TheChicken · 26/06/2008 15:31

and georgia nad california?

TheChicken · 26/06/2008 15:32

"Paradsie" i mean - i am sure once verse is "beautiful"

swiftyknickers · 26/06/2008 15:43

cod is that you?

go out for dinner-talk,get pissed, have sex

that'll do it

GreenwichLightVesselAutomatic · 26/06/2008 15:49

I am assuming its cod - hello cod. If its not you cod, chicken, you're in trouble.

(name changer)

just spent ages trying to google too beautiful etc....

nowt.

No point in false modesty on a name changed thread - I was a fox

OP posts:
Kimi · 26/06/2008 16:01

GLVA...
The only advice I can give you is take action at once now you have seen the problem...

I have been where you are, the only convosation was about the kids, the school, the Dr/Dentist appointments, what bill to pay first etc...
Sadly it crept up very slowly, when I did address when was the last time we did something for us/had time for us/had a chat it was still not resolved.
Endless DH we should have a night out, (no money), we should have a weekend away (no money) we should have a convosation (about what).

In the end DH went out with his friends Football Tuesday and Saturday quiz Sunday and Wednesday and I went out with mine or sat on MSN/mumsnet.
We did little as a family either as it was work/school/cook/clean/shop/bed.

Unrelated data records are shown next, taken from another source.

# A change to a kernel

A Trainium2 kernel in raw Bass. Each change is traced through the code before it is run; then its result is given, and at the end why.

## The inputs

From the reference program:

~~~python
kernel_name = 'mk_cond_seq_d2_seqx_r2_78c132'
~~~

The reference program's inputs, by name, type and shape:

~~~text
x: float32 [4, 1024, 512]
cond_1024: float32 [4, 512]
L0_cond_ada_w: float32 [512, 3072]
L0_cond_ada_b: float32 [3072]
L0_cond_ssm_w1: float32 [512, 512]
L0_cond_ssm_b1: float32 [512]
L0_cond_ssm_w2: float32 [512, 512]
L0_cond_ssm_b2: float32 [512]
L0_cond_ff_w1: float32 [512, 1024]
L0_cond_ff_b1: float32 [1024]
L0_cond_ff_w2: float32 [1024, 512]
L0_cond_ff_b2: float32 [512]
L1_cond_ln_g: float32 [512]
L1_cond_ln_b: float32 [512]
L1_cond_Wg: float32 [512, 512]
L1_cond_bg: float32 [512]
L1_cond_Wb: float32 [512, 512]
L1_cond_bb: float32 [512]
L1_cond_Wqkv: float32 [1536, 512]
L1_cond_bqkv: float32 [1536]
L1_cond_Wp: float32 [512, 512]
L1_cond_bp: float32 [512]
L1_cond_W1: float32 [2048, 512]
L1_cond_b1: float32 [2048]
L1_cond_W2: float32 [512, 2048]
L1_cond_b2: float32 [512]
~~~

I think if you can get some time away just the two of you you should

DaDaDa · 26/06/2008 16:41

I think the fishy/poultry hybrid is referring to this classic.

'I moved like Harlow in Monte Carlo
And showed 'em what I got' conjures up an image of Charlene I'd rather not have ta very much.

TheChicken · 26/06/2008 16:41

iev been to paradise but

ive

never been ot meeeeeeeeeeeeeeeee

TheChicken · 26/06/2008 16:42

yes getting pissed is a hoot when oyu ahevtn done it for a wheil
haev a naffola cheese and wine aprty wiht a few folks

DaDaDa · 26/06/2008 16:48

Actually the lyrics are pretty relevant. OK, they're utterly shit, but they're relevant . It's worth watching that clip just to see if you can get past the 'talky bit' in middle without vomiting.